Kevin Willmott’s CSA: The Confederate States of America, an absurdist alternative history of the United States told in the form of a British TV documentary with commercial breaks, is the first great American film of the year—a work so original that all the usual labels slide right off. 

The word “mockumentary” doesn’t begin to do it justice. CSA is fiction, nonfiction and meta-fiction, and sometimes film history and film criticism as well. It is academic and streetwise, sketch-comedy wacky and coldly deliberative, kaleidoscopic and controlled. It’s like Jean-Luc Godard directing a screenplay by Dave Chappelle. It succeeds simultaneously as a comedy, a historical epic, an experimental feature, a send-up of PBS-cable documentary clichés, a dense and intricate work of speculative fiction, an inquiry into the terrifying arbitrariness of human events, a primer in how to achieve brilliance on a budget of nickels and dimes and a film editing achievement (by Sean Blake and David Bramley) in the same weight-class as Zelig, JFK and Farenheit 9/11, to name just three obvious stylistic influences. It’s a multitiered wedding cake of a movie. 

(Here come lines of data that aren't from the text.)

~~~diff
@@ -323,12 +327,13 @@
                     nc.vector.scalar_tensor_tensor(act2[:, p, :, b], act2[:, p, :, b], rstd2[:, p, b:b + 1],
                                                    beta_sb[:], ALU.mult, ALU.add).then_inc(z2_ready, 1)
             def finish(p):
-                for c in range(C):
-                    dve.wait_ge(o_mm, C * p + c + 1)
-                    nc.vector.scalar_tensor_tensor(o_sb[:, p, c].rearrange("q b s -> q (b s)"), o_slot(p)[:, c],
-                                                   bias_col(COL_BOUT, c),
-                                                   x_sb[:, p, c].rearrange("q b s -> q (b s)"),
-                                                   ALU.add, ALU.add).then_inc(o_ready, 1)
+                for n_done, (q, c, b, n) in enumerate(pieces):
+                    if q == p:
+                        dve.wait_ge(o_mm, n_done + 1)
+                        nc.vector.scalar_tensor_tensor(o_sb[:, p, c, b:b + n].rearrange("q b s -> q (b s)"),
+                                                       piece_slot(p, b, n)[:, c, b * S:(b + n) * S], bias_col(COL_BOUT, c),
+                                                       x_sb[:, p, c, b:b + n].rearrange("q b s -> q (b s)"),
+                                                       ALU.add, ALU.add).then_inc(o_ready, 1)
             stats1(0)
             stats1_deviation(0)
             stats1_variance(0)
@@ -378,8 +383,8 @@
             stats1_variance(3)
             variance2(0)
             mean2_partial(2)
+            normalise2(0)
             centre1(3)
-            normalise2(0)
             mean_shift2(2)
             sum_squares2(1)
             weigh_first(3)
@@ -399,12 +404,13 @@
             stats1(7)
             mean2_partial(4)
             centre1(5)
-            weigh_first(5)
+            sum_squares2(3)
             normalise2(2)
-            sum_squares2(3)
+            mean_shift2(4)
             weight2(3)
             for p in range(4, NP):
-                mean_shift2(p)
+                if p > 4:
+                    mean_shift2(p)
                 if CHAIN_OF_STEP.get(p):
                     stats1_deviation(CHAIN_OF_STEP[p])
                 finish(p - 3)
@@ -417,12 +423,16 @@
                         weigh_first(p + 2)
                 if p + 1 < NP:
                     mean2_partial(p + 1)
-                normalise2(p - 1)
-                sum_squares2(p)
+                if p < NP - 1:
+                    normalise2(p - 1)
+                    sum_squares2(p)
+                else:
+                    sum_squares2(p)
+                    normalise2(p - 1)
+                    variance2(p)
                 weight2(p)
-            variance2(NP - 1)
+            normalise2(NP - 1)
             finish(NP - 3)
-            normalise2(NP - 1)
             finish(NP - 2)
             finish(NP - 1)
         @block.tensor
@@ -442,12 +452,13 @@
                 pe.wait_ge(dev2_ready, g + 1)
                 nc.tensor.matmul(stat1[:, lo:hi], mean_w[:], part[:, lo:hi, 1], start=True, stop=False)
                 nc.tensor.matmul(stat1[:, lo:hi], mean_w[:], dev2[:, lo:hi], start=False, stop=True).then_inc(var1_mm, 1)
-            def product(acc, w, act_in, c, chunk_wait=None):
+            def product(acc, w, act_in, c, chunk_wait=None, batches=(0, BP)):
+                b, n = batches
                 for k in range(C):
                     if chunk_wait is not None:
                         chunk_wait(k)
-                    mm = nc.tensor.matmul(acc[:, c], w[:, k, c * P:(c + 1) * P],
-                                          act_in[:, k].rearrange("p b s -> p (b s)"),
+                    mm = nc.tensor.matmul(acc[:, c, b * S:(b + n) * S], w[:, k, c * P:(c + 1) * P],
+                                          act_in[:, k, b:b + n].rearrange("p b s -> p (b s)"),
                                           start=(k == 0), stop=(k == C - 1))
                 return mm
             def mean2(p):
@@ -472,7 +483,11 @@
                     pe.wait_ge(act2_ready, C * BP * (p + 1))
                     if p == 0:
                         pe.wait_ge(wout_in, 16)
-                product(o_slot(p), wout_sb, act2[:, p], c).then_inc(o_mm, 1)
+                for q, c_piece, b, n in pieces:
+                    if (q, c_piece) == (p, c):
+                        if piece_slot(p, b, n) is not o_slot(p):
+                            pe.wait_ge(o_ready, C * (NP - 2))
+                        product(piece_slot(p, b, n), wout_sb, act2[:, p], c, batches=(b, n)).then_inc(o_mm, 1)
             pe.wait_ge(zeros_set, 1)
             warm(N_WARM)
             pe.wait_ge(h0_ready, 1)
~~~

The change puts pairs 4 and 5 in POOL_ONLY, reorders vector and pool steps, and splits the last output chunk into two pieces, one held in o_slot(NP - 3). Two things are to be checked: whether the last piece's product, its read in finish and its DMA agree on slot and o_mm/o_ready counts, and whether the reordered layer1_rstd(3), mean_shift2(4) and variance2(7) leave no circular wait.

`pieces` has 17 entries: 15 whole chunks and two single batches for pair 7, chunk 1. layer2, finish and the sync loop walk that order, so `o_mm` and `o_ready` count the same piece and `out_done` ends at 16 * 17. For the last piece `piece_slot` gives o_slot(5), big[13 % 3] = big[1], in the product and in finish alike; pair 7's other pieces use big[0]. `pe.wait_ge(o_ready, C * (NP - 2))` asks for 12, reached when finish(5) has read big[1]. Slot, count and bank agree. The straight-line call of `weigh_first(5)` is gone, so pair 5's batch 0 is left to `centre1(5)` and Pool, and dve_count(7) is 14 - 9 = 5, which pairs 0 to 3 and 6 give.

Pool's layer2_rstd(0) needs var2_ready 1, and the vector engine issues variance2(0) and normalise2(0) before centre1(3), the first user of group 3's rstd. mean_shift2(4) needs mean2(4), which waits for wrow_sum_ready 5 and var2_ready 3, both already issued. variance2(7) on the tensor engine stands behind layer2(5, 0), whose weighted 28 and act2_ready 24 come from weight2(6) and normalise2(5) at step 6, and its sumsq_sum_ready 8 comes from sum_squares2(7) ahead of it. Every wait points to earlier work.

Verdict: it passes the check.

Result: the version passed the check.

Level one is speculative fiction, and level two is what you might call the Cold Physics of History—explaining how world-altering chains of events get set in motion. Willmott, a history professor at Kansas State University, asks “What if the South had won the war?” and then charts the next hundred or so years of American history, presuming that slavery was not abolished, but expanded to the Northern states and then spread through the central and western states as Manifest Destiny was enacted.  This “What If?” gives CSA’s humor a low-culture explosiveness, a giddy, unstable quality that charges the whole movie and frees the director to indulge in deep-dish ruminations about the mechanics of history without fear of losing anyone’s attention.  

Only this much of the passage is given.